Search code examples
pythonpandasnlpnltkedit-distance

edit_distance with 'findall' in pandas


I have a list of tokens and need to find them in a text. I'm using pandas to store my text. However, I noticed that sometimes the tokens I am looking for are misspelled and thus I am thinking about adding the Levenshtein distance to pick those misspelled tokens. At the moment, I implemented a very simple approach:

df_texts['Text'].str.findall('|'.join(list_of_tokens))

That works perfectly find. My question is how to add edit_distance to account for misspelled tokens? NLTK packages offers a nice function to compute edit distance:

from nltk.metrics import edit_distance

>> edit_distance('trazodone', 'trazadon')
>> 2

In the above example, trazodone is the correct token, while trazadon is misspelled one and should be retrieved from my text.

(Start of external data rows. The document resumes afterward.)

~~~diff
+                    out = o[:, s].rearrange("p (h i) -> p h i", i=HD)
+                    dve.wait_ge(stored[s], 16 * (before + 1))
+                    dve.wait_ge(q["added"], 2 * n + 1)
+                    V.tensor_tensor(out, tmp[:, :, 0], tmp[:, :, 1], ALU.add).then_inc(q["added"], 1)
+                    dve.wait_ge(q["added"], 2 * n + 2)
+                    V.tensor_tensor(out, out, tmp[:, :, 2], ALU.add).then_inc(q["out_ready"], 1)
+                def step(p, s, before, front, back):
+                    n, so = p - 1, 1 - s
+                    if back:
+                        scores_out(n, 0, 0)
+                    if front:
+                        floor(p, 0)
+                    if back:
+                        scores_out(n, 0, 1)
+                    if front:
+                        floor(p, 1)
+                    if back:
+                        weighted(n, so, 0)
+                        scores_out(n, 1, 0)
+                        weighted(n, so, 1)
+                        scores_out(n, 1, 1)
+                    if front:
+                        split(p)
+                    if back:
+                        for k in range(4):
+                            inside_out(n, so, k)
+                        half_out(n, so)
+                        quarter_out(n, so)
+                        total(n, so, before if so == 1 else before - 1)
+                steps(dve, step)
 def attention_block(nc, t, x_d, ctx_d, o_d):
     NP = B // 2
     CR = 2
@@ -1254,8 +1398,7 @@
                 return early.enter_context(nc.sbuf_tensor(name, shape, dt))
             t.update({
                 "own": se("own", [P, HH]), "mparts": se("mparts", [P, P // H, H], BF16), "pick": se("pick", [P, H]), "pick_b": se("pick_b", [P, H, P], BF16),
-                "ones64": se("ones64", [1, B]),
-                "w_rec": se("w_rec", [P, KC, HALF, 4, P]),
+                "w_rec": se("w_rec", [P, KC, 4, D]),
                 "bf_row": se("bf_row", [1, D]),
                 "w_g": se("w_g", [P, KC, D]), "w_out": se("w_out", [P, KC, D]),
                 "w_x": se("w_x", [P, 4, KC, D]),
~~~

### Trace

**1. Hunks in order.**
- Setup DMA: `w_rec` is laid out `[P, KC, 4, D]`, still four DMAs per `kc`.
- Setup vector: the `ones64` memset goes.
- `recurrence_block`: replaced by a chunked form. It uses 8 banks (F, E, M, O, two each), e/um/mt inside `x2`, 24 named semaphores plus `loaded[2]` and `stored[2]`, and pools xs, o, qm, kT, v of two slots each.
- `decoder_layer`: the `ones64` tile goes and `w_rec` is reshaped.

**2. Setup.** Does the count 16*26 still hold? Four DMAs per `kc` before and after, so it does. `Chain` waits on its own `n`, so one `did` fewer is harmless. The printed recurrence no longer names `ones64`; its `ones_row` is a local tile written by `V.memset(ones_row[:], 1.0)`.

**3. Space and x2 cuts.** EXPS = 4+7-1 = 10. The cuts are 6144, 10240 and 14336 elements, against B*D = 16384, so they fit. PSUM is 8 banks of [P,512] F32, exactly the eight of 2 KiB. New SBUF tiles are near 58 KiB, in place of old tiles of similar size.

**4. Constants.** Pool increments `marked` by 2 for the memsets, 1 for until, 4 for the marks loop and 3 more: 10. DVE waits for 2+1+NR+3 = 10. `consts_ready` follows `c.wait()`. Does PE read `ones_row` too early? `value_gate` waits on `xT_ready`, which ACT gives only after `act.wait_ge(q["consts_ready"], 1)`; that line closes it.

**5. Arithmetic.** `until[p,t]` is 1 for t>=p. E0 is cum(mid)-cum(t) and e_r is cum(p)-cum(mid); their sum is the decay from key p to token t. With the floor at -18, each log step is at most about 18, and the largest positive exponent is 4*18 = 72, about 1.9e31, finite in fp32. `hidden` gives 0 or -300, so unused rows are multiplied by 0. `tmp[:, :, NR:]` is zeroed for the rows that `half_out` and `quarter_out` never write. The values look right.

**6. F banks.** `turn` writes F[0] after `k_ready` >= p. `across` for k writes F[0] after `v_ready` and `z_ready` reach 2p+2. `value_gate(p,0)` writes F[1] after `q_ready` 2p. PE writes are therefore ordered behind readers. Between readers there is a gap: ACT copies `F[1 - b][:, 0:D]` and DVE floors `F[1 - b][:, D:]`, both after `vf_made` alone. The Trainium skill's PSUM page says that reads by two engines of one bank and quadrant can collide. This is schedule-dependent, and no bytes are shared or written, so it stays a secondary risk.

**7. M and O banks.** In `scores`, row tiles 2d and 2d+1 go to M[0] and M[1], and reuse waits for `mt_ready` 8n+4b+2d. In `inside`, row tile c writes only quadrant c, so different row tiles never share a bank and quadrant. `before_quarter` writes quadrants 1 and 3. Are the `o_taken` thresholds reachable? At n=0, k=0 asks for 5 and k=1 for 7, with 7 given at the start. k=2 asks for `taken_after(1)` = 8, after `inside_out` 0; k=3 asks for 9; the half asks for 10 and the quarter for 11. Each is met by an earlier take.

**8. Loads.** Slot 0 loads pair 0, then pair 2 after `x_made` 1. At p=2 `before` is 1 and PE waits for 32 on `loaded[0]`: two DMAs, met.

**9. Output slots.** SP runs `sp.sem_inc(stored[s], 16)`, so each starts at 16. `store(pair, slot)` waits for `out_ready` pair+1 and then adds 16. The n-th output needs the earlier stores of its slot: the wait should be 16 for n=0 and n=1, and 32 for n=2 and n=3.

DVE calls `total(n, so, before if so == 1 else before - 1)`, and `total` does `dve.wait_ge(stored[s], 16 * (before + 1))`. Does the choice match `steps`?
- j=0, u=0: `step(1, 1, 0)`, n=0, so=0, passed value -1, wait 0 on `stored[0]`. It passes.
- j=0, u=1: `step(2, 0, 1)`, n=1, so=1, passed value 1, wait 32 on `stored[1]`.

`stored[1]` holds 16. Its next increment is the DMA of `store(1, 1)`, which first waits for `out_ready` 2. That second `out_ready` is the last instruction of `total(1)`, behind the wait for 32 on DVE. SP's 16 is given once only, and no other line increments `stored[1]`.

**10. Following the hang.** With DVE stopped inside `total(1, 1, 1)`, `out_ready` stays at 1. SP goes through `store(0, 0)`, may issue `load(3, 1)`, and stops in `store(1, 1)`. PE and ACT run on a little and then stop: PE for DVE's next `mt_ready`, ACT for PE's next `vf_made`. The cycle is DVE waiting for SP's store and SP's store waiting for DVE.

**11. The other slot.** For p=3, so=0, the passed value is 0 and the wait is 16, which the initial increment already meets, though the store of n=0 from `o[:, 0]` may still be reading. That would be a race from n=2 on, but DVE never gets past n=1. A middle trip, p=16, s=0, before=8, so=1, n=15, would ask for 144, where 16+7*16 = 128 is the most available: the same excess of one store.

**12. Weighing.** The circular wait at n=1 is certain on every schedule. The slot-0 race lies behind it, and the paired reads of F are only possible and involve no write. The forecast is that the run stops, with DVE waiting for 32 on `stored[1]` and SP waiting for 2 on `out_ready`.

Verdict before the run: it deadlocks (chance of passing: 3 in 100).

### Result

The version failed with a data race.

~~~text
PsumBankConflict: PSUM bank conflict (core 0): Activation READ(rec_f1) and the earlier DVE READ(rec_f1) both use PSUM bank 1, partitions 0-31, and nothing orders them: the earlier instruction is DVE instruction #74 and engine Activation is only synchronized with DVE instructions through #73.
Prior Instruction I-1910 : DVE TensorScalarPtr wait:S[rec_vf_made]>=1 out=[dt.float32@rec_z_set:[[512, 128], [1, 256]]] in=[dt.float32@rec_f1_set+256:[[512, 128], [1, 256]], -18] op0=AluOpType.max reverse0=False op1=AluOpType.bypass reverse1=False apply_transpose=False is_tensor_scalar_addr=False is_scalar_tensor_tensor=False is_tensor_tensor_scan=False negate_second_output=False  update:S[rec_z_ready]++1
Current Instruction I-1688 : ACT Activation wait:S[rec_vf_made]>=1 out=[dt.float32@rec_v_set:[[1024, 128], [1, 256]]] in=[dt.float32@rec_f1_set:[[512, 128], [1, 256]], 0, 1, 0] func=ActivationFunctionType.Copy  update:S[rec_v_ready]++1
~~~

In theory, I can check every single word in my texts and measure the edit distance to decided on whether they are similar or not, but it would be very inefficient. Any pythonian ideas?


Solution

  • I would start by using a "spell check" function to get a list of all words in the corpus which are not spelled correctly. This will cut down the data set massively. Then you can brute-force the misspelled words using edit_distance against all the search tokens whose length is similar enough (say, within one or two characters of the same length).

    You can pre-compute a dict of the search tokens keyed by their length, so when you find a misspelled word like "portible" you can check its edit distance from all your search tokens having 7, 8, or 9 characters.